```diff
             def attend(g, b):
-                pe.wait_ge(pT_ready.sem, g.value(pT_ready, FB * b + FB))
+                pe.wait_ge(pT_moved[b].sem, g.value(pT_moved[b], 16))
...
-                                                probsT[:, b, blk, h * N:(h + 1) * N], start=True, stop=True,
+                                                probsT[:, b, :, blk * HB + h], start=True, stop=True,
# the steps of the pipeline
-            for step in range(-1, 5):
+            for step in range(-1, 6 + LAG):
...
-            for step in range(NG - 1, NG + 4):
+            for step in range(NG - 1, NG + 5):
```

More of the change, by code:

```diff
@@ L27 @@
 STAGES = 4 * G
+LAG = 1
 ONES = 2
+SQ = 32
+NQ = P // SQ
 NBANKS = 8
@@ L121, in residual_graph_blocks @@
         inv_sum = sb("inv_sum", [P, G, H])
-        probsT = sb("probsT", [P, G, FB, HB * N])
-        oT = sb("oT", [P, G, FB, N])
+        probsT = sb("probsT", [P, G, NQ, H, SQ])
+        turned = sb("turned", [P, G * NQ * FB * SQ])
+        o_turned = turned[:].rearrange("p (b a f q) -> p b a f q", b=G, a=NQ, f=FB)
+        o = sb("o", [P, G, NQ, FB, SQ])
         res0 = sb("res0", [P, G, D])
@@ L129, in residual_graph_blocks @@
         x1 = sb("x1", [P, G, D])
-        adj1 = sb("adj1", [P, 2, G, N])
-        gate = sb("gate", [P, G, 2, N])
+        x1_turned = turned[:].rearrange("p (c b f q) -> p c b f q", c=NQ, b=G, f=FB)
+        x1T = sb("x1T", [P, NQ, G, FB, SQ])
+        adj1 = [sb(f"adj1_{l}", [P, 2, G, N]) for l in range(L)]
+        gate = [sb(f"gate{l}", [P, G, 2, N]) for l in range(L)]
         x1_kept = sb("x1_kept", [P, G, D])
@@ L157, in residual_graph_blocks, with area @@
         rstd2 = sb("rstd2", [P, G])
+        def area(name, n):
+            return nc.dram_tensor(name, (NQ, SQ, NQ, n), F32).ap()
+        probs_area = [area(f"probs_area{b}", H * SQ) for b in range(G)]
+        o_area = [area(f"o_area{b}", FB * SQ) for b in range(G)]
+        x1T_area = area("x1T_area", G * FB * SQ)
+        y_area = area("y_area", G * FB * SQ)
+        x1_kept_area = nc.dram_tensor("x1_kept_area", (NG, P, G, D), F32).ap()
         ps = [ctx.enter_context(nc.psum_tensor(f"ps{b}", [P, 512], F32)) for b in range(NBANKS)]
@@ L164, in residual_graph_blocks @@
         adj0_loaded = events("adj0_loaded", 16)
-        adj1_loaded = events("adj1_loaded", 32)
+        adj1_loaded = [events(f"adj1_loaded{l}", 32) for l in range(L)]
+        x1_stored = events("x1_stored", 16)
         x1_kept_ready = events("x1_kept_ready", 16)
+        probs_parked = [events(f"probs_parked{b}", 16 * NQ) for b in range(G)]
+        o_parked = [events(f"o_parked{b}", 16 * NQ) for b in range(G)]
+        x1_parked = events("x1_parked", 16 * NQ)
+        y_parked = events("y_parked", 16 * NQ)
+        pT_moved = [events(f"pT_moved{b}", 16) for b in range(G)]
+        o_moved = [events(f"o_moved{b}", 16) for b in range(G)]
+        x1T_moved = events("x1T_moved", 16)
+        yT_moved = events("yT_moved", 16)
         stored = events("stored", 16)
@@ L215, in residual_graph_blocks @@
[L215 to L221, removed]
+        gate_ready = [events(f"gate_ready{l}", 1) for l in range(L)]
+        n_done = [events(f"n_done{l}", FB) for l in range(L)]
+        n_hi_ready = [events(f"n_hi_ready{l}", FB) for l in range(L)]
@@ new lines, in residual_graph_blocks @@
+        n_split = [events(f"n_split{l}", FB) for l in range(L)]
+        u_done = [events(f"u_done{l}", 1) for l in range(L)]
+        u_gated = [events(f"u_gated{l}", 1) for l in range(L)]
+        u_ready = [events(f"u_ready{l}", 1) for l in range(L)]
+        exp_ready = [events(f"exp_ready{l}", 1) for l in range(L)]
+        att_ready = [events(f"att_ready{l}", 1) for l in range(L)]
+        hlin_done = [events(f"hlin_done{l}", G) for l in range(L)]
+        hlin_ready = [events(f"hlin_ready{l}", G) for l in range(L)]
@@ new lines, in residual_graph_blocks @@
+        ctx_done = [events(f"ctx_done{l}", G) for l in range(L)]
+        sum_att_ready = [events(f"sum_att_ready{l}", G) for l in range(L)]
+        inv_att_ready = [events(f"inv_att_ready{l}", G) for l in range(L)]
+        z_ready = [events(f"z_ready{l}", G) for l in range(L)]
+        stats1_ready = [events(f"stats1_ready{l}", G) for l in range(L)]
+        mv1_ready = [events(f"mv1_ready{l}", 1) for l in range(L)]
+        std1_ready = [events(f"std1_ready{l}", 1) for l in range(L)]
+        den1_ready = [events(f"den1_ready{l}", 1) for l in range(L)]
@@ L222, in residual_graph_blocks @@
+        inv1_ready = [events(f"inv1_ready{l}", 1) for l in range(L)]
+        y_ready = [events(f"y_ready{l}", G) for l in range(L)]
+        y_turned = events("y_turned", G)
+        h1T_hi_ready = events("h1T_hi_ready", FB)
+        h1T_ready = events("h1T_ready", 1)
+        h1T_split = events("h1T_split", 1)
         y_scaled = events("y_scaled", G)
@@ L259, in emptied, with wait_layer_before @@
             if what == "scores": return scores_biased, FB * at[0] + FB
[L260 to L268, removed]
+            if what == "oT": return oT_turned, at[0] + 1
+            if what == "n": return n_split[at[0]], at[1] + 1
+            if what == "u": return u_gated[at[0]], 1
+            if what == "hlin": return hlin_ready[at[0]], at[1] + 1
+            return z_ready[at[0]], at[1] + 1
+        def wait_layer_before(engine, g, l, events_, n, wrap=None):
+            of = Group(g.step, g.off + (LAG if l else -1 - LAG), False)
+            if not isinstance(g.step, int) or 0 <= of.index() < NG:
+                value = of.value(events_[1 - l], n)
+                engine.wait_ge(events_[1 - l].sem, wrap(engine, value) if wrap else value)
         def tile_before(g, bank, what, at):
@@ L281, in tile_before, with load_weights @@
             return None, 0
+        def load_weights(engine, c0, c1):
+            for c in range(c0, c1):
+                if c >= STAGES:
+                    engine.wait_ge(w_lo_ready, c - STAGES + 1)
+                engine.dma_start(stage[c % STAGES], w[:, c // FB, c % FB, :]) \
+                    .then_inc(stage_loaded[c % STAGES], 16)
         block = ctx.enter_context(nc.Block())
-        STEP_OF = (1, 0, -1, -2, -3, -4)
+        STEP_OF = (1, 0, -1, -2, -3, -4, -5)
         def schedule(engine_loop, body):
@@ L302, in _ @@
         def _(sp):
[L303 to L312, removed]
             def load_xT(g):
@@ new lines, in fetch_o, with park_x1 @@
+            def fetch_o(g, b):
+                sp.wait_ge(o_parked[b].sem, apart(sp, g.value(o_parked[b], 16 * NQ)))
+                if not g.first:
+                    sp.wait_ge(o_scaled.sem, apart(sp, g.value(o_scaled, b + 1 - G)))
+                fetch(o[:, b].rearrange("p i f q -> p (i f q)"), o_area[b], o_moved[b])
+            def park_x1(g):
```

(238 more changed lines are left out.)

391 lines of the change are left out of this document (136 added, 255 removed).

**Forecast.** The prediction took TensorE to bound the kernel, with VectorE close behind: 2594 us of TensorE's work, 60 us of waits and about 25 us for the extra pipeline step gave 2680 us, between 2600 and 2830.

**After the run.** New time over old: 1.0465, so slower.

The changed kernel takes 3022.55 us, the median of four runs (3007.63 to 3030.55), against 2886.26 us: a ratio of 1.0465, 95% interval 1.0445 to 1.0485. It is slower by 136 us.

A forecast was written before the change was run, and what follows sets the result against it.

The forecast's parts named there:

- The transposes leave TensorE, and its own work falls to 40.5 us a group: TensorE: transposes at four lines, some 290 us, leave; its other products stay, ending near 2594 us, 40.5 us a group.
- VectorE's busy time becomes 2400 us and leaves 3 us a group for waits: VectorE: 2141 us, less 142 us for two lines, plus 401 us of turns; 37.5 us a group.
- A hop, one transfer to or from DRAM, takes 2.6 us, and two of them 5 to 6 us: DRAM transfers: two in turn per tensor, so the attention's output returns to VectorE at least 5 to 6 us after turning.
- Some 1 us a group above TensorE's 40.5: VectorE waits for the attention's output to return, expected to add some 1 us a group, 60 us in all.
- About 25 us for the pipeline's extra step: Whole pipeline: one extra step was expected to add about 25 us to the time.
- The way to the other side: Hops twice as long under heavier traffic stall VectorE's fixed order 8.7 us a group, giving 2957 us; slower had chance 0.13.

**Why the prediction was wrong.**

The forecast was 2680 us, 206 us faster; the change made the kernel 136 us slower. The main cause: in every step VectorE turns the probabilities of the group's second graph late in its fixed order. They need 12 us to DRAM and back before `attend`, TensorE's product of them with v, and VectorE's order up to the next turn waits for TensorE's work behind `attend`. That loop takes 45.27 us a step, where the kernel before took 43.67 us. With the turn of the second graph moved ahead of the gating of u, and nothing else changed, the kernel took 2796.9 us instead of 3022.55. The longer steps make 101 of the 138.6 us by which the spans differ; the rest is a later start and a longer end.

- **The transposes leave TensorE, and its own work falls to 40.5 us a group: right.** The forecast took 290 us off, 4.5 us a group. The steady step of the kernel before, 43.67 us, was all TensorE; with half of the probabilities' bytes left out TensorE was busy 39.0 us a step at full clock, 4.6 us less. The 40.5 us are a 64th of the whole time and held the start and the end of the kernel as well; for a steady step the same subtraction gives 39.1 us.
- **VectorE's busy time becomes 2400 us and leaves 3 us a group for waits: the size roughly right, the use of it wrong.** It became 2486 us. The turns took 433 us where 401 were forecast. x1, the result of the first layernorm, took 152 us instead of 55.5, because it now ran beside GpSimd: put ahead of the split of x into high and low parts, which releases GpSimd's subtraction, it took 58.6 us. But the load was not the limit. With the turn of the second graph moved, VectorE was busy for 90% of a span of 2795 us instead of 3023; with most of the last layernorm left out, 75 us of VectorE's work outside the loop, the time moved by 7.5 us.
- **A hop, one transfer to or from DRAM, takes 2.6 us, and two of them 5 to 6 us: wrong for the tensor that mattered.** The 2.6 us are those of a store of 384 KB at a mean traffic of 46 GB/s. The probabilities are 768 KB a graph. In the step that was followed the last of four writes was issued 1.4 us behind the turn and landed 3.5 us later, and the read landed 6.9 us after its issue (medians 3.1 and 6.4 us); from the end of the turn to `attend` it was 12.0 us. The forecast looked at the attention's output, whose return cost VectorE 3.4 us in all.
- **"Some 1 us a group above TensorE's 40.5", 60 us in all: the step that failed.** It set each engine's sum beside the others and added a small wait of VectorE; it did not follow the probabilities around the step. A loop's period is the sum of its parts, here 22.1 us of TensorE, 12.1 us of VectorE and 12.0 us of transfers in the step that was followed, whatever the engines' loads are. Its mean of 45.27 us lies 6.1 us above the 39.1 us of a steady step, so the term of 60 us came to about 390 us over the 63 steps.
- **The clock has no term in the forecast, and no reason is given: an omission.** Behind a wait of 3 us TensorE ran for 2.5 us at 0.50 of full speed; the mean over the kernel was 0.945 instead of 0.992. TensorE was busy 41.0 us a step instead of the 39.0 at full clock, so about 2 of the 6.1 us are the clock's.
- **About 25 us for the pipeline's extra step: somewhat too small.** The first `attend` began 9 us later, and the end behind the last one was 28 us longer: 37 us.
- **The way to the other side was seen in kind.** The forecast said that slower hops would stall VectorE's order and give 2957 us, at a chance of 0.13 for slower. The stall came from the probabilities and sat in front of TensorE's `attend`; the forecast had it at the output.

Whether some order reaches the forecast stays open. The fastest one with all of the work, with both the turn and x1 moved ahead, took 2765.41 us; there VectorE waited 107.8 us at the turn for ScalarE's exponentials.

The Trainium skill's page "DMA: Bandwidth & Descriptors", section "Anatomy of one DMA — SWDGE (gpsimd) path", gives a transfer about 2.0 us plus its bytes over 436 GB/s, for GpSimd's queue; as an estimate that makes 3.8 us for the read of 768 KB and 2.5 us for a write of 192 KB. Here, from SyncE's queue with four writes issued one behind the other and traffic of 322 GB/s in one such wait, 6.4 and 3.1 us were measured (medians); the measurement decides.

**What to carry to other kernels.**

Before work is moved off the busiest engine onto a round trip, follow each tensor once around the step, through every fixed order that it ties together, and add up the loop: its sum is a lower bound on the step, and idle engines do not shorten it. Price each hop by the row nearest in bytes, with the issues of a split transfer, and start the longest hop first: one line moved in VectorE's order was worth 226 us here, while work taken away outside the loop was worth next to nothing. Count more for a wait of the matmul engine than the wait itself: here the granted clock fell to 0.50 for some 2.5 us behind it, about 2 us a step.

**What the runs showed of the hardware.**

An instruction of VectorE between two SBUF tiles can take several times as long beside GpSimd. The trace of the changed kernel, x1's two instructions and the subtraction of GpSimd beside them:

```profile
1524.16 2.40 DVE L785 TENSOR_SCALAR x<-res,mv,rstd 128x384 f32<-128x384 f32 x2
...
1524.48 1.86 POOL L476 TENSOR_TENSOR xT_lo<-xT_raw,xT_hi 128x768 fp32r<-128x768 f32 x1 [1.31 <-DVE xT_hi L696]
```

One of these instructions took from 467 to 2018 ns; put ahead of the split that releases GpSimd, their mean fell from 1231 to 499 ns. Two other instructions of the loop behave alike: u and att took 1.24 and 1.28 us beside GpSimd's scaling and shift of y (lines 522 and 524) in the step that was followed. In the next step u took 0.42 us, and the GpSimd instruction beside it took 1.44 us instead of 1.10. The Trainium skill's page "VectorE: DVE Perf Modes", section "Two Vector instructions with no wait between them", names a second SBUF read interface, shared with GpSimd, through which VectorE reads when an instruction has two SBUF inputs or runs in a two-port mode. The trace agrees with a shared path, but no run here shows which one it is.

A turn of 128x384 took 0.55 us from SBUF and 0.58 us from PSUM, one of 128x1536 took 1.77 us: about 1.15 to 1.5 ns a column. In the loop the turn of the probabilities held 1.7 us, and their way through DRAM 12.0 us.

┄┄┄┄┄┄

# TASK BRIEF
Copy the lines above exactly. Start with the line containing "(238 more changed lines are left out.)", end with the line containing "1.0465, so slower.", and include both.

# ANSWER TO THE PROBLEM
(238 more changed lines are left out.)

391 lines of the change are left out of this document (136 added, 255 removed).

**Forecast.** The prediction took TensorE to bound the kernel, with VectorE close behind: 2594 us of TensorE's work, 60 us of waits and about 25 us for the extra pipeline step gave 2680 us, between 2600 and 2830.

**After the run.** New time over old: 1.0465, so slower.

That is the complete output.